Jeff van Gelder, Promotion Director bei Virgin Music, München, bestätigte den Radiomachern, dass ihr Medium weiterhin immens wichtig sei für den Aufbau neuer Künstler. Die Plattenindustrie sei immer noch bereit, sich auf musikalische Abenteuer einzulassen, schließlich sei nicht die Idee des Formatradios gewesen, Neues auszuschließen. Die Hörer seien an der Misere unschuldig, denn sie bekämen überhaupt keine Chance, neue Musik zu hören.
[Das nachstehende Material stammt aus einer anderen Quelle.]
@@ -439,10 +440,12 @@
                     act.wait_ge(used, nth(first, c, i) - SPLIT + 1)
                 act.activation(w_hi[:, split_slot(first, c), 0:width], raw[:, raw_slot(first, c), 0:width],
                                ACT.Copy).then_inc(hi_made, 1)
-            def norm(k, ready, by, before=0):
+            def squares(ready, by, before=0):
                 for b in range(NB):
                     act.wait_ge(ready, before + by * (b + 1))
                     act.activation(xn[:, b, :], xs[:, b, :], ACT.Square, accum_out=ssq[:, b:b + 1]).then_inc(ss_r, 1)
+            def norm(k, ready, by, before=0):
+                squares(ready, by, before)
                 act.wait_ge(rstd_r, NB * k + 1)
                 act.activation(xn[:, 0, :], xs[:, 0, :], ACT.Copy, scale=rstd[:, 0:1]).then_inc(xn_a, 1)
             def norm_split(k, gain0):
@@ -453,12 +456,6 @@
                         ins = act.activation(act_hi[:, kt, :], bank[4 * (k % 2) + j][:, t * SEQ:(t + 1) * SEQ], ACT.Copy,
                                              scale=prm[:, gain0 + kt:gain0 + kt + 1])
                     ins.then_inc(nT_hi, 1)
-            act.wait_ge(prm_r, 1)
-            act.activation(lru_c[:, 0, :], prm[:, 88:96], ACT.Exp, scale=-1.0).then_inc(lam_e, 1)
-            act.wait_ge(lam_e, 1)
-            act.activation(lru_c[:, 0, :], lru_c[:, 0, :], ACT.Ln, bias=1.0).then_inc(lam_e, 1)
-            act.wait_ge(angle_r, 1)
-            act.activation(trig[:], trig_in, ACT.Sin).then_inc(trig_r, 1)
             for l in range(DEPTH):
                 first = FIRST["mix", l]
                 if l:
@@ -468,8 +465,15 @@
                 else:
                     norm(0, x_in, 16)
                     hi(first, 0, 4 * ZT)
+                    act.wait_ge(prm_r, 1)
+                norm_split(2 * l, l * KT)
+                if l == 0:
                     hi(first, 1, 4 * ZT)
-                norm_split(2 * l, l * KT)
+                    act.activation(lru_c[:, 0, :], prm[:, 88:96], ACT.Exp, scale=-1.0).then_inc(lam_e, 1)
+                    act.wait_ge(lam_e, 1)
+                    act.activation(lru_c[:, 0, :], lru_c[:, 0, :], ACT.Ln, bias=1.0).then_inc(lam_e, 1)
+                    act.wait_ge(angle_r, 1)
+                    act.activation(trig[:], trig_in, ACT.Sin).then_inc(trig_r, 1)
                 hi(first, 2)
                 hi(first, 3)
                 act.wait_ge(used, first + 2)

Walter Schmich, Programmchef von Bayern 3, verteidigte die Radiomacher gegen die Kritik, sie würden zu wenig für den nationalen Nachwuchs tun. Neben der regelmäßigen redaktionellen Berichterstattung biete der Bayerische Rundfunk Newcomern z.B. eine mediale Plattform durch Onlineabstimmungen, Nachwuchs- oder Deutschrockfestivals sowie über die B3-Badetour mit 10.000 Besuchern. Eine Radioquote sei also nicht nötig, wohl aber bräuchte es mehr Radiosender, vor allem für Jugendliche, meinte Schmich.

Auch in der Schweiz gibt es keine gesetzlich festgelegte Quote für nationale Musik im Radio. Sie werde aber dennoch gespielt, weil sie sehr erfolgreich und beliebt ist, erklärte Patrick Wyss, Musikchef bei Radio Pilatus in Luzern. Habe es früher nur drei erfolgreiche Schweizer Bands gegeben, könne man die einheimischen Stars, die radiotaugliche Musik produzieren, heute kaum noch zählen. In der Rotation von Pilatus tauchen deren Songs deshalb ohne Sonderbehandlung gleichberechtigt neben internationalen Künstlern auf.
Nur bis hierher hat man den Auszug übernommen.